*** Opening of RECORDS SUPPLIED ***
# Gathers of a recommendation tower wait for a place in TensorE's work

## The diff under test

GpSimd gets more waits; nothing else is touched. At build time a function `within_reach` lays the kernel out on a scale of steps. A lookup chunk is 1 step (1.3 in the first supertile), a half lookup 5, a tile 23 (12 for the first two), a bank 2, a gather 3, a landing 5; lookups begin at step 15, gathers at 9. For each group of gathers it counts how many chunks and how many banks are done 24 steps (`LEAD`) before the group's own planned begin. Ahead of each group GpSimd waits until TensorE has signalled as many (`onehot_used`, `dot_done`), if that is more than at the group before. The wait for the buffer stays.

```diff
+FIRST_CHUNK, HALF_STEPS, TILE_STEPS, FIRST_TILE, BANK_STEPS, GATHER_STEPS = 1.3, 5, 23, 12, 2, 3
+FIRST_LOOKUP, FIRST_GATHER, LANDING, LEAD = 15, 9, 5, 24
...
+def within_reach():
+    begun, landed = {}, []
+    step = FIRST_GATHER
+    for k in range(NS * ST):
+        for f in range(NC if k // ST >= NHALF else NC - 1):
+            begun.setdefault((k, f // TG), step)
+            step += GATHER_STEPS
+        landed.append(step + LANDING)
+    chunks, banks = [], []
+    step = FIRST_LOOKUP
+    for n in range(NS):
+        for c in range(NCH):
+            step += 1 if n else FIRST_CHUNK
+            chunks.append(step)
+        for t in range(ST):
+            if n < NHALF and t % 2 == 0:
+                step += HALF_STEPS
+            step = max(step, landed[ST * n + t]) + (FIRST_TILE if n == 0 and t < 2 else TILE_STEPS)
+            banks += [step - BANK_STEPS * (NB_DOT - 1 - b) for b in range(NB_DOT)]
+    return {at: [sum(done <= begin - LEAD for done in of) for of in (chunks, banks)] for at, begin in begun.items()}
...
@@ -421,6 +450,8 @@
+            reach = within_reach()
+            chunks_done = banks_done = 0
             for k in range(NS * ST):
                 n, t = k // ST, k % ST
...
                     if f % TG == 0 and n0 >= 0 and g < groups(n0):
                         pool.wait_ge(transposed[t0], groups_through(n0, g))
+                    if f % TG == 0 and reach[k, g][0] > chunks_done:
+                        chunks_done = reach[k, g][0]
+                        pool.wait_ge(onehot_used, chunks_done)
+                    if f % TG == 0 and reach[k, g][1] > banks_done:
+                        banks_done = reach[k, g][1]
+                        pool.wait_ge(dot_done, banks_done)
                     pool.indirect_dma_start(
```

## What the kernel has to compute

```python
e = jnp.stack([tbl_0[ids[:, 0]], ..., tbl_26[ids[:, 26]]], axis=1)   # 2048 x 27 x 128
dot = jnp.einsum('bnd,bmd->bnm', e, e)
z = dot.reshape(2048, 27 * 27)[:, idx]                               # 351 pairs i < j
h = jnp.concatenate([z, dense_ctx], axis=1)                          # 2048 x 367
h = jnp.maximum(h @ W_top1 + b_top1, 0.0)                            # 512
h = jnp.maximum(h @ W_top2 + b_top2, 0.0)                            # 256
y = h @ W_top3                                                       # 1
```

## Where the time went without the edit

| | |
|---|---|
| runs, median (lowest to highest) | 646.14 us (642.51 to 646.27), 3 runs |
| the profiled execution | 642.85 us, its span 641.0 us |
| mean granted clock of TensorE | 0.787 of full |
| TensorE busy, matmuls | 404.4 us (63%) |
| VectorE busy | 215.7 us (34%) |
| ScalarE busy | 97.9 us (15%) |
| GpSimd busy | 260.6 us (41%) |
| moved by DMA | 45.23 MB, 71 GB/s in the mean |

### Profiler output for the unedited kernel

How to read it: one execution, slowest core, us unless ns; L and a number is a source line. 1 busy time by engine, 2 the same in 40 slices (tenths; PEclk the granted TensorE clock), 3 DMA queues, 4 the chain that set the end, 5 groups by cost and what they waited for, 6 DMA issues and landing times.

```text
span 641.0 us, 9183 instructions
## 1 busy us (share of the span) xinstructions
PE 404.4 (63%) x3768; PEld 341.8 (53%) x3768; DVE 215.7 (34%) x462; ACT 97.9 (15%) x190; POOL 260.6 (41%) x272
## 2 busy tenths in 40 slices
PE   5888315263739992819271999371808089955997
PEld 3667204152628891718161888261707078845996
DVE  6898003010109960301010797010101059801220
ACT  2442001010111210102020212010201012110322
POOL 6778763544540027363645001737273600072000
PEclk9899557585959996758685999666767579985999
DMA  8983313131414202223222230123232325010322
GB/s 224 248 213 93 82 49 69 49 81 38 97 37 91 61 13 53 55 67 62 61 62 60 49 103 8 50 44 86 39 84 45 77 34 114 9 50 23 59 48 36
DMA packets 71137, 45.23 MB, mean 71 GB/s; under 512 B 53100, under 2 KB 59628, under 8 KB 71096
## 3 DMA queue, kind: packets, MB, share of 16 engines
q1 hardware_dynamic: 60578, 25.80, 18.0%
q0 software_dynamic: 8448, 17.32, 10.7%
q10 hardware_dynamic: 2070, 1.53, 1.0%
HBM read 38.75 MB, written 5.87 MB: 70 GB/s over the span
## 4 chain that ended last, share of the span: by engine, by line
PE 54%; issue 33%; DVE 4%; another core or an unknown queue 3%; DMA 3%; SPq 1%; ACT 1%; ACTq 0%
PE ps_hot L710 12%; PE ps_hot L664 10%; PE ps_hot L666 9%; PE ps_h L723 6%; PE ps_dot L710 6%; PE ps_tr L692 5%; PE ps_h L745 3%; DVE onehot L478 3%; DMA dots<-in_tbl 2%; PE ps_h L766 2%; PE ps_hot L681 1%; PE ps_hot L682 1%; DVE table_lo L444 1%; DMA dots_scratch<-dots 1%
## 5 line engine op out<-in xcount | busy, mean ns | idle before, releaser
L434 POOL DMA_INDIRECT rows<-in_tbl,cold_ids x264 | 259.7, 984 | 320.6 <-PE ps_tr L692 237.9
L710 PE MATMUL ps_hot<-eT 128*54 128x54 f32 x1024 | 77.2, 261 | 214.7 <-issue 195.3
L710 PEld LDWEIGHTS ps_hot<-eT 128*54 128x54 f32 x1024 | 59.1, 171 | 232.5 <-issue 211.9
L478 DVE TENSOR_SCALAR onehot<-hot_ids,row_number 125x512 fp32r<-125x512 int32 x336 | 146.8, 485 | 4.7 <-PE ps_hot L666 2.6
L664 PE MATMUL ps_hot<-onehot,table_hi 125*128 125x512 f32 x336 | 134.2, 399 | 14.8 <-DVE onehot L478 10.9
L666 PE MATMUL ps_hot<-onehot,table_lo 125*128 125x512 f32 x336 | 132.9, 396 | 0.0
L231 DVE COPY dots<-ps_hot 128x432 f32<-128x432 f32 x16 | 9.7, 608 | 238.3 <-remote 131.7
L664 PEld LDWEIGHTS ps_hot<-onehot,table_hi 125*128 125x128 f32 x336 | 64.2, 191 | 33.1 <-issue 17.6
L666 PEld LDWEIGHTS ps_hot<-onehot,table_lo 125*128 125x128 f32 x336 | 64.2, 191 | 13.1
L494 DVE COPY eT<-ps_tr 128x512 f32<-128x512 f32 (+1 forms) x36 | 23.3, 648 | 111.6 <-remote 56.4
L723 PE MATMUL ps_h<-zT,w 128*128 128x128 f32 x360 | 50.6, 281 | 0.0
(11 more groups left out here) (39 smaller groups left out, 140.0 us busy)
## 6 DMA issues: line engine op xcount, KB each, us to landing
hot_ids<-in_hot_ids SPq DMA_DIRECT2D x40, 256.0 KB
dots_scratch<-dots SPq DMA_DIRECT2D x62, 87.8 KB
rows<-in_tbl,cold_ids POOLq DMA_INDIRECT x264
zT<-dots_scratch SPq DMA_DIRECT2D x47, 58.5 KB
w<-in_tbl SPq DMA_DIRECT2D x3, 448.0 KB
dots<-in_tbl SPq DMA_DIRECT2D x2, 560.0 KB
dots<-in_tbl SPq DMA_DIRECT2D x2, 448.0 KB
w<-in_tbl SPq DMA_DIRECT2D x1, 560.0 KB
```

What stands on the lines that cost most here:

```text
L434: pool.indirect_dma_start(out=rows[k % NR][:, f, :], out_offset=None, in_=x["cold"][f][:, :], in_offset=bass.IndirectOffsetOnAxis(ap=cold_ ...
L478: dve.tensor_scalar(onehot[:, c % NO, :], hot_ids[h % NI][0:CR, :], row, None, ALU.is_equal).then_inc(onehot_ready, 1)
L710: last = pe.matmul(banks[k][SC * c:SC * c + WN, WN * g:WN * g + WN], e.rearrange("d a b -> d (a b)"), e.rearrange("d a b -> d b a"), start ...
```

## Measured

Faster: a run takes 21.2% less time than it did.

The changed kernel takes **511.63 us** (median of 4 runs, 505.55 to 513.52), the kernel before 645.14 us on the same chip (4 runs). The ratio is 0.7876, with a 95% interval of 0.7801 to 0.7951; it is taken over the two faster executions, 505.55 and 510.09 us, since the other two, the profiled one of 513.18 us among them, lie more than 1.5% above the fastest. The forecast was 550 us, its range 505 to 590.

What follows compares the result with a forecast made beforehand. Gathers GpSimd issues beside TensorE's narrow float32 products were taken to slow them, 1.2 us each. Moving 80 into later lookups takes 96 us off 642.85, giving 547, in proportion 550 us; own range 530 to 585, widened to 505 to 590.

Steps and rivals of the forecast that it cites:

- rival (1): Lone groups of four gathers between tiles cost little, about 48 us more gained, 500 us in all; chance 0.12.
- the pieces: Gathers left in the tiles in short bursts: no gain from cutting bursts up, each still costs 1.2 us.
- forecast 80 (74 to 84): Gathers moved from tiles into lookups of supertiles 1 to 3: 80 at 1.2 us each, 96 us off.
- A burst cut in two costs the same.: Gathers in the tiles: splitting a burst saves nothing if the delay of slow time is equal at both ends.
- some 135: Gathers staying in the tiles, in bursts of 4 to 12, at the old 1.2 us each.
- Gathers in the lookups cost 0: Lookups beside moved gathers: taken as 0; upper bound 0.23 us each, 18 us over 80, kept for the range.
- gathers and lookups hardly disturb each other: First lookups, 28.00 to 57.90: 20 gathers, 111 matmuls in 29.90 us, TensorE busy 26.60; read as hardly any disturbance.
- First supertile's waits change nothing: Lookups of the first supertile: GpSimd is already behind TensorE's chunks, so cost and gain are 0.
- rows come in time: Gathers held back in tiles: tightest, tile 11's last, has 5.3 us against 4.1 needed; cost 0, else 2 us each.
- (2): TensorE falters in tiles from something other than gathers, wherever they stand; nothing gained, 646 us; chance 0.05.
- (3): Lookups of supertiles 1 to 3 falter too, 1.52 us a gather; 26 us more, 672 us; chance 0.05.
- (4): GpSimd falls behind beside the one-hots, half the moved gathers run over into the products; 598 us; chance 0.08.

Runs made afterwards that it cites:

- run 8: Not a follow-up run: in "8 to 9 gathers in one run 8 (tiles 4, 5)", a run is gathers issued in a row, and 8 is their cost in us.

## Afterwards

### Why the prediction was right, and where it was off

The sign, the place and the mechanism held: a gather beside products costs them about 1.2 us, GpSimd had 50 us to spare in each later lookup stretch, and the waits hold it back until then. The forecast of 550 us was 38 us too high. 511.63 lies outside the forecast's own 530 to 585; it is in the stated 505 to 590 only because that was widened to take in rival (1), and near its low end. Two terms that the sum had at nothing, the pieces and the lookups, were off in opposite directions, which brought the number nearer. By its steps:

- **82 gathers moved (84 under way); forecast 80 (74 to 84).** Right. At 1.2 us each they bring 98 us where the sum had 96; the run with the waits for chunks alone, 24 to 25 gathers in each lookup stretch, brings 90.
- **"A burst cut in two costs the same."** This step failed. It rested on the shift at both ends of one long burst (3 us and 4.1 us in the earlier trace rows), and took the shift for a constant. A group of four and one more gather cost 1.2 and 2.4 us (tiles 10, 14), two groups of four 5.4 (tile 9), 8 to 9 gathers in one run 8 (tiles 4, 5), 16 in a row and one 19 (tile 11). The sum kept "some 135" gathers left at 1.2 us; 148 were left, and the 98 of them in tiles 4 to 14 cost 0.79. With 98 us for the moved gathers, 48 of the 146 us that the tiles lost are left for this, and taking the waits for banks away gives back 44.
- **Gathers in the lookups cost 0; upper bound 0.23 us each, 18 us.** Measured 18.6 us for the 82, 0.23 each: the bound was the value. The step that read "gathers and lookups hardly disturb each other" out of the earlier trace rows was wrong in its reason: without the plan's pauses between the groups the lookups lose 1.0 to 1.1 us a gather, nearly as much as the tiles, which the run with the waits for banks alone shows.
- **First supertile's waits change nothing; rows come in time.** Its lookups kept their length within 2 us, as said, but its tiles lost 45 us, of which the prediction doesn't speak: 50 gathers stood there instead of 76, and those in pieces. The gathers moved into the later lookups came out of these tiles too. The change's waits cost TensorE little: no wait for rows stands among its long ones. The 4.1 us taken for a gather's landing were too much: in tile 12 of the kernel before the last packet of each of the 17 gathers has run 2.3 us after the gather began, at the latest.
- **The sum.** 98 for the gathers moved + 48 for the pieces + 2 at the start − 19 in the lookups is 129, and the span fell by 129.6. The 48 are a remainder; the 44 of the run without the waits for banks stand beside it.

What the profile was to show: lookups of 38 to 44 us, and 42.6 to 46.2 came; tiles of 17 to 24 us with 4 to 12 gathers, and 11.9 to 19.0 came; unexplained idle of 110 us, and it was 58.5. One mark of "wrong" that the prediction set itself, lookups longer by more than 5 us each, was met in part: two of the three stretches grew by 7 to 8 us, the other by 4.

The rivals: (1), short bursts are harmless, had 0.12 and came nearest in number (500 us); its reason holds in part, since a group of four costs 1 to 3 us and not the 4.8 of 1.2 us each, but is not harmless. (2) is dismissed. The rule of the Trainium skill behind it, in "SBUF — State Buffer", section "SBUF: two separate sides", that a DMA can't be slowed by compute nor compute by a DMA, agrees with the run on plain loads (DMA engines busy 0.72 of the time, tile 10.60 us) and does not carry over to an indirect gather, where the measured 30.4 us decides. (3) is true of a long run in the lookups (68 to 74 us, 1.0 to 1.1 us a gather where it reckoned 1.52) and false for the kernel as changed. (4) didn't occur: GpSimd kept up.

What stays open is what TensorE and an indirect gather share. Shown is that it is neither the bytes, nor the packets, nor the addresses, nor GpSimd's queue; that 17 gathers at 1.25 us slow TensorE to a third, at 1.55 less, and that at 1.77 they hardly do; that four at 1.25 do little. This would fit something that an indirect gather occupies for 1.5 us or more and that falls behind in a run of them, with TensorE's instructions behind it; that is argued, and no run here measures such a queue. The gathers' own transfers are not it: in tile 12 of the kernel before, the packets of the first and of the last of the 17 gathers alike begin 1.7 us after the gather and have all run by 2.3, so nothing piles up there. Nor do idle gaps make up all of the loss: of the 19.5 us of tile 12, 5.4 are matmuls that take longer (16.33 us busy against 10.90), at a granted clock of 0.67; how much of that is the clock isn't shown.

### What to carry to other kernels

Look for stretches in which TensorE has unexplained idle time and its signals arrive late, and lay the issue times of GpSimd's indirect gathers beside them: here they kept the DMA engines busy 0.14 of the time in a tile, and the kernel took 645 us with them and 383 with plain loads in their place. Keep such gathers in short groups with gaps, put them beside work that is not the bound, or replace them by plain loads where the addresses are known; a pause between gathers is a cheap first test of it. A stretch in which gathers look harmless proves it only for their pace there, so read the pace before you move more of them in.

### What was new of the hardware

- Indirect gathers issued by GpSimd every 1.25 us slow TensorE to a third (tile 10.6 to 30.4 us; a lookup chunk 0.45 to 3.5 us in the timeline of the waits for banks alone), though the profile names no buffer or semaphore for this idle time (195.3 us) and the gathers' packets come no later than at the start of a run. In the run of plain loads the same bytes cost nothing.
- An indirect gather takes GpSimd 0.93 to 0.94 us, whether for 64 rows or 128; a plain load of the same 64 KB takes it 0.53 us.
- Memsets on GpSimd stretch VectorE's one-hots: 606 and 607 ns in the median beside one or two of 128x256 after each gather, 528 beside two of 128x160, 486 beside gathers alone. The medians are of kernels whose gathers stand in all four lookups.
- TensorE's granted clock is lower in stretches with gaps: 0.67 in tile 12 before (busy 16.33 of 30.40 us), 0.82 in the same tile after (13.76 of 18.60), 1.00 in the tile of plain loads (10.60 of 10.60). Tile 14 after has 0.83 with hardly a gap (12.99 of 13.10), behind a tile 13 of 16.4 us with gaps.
*** Close of RECORDS SUPPLIED ***
__DIRECTIONS__. Only a number should be given in reply: how many lines in the entries above hold "slices".

__FINAL ANSWER__. 2